In the aftermath of Petya Golden’s great saunter, we were obliged to accept that the hypnotherapist Murray Lett was a miracle worker in spite of his hairstyle, accent and shoes, and learned the lesson of compassion: that the truth often lies below the surface, and a man may be a great deal more than his most easily caricatured characteristics. For Petya now was like a man exonerated of a crime he had never committed and for which he had been serving a life sentence. His face was illumined by a grave joy, which both recognized the injustice of his suffering and accepted, with a gradually fading disbelief, his release from it. And as he embarked on his new life, Lett was the man on whom he leaned, whom he trusted to guide him into the world whose openness to him felt like an impossible treasure; that same world where all the rest of us so casually and often so thoughtlessly lived, failing to notice its daily carnival of wonderments, which Petya now hugged to his bosom like gifts.
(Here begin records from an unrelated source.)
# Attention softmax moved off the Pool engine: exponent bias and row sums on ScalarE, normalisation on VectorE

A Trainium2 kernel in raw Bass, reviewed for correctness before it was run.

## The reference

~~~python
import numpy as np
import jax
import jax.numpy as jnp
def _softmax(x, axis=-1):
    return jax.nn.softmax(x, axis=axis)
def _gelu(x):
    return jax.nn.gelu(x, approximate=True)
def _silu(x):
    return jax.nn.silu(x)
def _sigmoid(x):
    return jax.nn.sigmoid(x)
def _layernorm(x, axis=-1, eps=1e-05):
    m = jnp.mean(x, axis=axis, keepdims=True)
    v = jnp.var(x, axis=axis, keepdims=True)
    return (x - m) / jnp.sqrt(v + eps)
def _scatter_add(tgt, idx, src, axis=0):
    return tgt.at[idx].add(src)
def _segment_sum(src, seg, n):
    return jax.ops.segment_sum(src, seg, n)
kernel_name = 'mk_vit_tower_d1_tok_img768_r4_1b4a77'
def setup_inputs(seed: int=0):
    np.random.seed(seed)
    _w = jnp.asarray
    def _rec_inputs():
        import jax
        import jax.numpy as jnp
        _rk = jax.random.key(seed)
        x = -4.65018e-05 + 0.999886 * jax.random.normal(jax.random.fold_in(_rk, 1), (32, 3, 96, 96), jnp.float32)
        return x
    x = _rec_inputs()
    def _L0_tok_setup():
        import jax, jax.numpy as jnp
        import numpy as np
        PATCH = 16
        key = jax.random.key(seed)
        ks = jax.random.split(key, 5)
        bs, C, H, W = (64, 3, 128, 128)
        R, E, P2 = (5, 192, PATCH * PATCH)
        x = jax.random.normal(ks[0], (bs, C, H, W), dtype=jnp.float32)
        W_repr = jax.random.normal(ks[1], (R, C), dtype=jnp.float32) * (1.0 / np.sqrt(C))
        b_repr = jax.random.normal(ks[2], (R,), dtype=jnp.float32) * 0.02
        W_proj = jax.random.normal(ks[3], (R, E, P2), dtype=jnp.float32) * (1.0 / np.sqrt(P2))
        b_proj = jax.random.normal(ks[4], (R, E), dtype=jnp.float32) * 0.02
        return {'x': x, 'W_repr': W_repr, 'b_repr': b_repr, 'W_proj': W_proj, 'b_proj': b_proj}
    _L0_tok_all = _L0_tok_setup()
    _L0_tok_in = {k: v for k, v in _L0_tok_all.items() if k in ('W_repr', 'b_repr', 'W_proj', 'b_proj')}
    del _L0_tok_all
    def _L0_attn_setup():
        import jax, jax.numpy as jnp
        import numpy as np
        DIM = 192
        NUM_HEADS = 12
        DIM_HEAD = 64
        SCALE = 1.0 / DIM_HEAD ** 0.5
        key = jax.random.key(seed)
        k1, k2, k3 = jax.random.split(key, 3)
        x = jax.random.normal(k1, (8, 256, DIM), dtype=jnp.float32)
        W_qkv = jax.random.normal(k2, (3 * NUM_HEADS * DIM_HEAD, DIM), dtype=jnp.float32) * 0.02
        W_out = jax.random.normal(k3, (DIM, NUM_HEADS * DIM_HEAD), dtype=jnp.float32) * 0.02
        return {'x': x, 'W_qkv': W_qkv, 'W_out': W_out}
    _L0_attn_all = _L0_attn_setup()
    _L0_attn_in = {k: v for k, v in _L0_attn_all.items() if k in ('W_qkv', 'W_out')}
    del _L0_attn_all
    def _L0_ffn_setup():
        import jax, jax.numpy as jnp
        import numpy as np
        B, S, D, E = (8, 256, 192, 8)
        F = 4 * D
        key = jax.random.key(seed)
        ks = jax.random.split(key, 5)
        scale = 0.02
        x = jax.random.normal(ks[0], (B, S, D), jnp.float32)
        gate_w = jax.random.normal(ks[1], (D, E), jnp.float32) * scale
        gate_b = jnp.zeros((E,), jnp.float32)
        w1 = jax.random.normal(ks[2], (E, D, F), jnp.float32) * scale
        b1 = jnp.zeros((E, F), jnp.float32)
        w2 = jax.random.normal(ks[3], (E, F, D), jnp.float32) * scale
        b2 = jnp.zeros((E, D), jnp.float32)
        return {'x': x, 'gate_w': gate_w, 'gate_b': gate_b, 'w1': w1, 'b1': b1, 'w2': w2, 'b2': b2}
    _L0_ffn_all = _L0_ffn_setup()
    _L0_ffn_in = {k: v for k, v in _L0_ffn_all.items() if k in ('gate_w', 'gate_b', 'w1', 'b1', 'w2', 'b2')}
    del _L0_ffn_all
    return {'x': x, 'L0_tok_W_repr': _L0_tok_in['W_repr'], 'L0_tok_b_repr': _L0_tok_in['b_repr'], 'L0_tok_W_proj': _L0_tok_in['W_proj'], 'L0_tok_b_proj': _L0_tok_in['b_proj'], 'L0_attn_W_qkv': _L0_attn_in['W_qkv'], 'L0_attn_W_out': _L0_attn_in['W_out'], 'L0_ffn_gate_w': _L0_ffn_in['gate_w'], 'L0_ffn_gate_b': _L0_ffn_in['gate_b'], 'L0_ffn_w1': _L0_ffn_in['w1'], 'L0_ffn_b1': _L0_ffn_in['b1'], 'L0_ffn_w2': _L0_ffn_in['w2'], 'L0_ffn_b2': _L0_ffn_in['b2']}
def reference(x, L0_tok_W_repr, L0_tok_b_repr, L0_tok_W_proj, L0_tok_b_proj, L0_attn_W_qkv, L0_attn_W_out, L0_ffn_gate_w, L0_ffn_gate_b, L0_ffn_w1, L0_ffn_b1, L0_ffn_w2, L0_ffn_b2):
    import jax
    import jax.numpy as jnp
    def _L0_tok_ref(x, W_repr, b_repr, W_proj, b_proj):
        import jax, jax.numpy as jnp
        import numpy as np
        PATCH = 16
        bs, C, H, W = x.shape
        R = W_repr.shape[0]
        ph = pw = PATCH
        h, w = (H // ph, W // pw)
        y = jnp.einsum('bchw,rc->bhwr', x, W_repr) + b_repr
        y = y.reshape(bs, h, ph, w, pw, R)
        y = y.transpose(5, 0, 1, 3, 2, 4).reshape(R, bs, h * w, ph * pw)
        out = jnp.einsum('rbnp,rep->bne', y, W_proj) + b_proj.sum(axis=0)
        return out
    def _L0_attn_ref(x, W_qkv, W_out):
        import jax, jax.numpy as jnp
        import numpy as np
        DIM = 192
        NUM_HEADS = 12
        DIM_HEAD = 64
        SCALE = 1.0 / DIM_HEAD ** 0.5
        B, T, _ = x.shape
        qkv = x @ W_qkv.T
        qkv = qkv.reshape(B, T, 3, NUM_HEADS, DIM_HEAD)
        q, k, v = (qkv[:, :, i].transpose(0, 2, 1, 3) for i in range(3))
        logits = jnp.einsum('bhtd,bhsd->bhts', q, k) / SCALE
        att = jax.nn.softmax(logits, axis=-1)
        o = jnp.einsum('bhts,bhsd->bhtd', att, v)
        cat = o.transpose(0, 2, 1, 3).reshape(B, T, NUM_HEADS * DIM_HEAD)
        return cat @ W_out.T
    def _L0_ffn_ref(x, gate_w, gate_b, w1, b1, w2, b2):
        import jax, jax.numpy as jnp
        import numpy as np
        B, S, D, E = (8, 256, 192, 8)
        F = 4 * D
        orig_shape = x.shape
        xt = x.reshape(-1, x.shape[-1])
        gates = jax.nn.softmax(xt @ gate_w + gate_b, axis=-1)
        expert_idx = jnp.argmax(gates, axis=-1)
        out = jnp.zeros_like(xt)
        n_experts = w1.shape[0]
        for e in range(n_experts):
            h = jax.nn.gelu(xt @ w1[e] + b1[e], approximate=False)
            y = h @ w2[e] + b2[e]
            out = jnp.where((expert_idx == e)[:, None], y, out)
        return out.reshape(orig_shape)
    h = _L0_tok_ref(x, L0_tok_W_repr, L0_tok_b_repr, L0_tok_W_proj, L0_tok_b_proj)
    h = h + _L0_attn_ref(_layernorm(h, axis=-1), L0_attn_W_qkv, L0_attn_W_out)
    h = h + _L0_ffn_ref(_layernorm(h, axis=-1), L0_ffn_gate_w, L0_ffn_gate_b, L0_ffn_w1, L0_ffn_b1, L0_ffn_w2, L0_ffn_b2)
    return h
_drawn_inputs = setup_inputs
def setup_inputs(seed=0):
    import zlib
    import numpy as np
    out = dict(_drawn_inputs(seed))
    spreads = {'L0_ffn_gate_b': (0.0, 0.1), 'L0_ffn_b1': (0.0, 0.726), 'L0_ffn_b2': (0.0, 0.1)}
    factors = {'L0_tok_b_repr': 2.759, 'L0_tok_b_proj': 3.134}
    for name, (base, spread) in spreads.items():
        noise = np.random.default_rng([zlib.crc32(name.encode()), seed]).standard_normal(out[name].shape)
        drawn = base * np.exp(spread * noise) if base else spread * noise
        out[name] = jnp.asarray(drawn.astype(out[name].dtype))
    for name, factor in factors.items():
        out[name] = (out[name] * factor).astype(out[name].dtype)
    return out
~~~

He went shopping for groceries with Murray Lett to D’Agostino’s, Gristedes, and Whole Foods; he sat with Murray Lett on the open-air terraces of cafés in Union Square and Battery Park; he went with Murray Lett to his first outdoor rock concert at Jones Beach, featuring Soundgarden and his beloved Nails; he was at The Stadium with Murray Lett chanting “Thank you Derek” during one of Derek Jeter’s last moments in the Bronx. And it was with Murray Lett that he picked out his new apartment, a furnished ready-to-move-in twelve-month rental “and then let’s see,” he confidently said, “maybe then it will be time to buy,” on the fourth floor of a six-story, Mondrian-ish glass and metal building on the east side of Sullivan Street.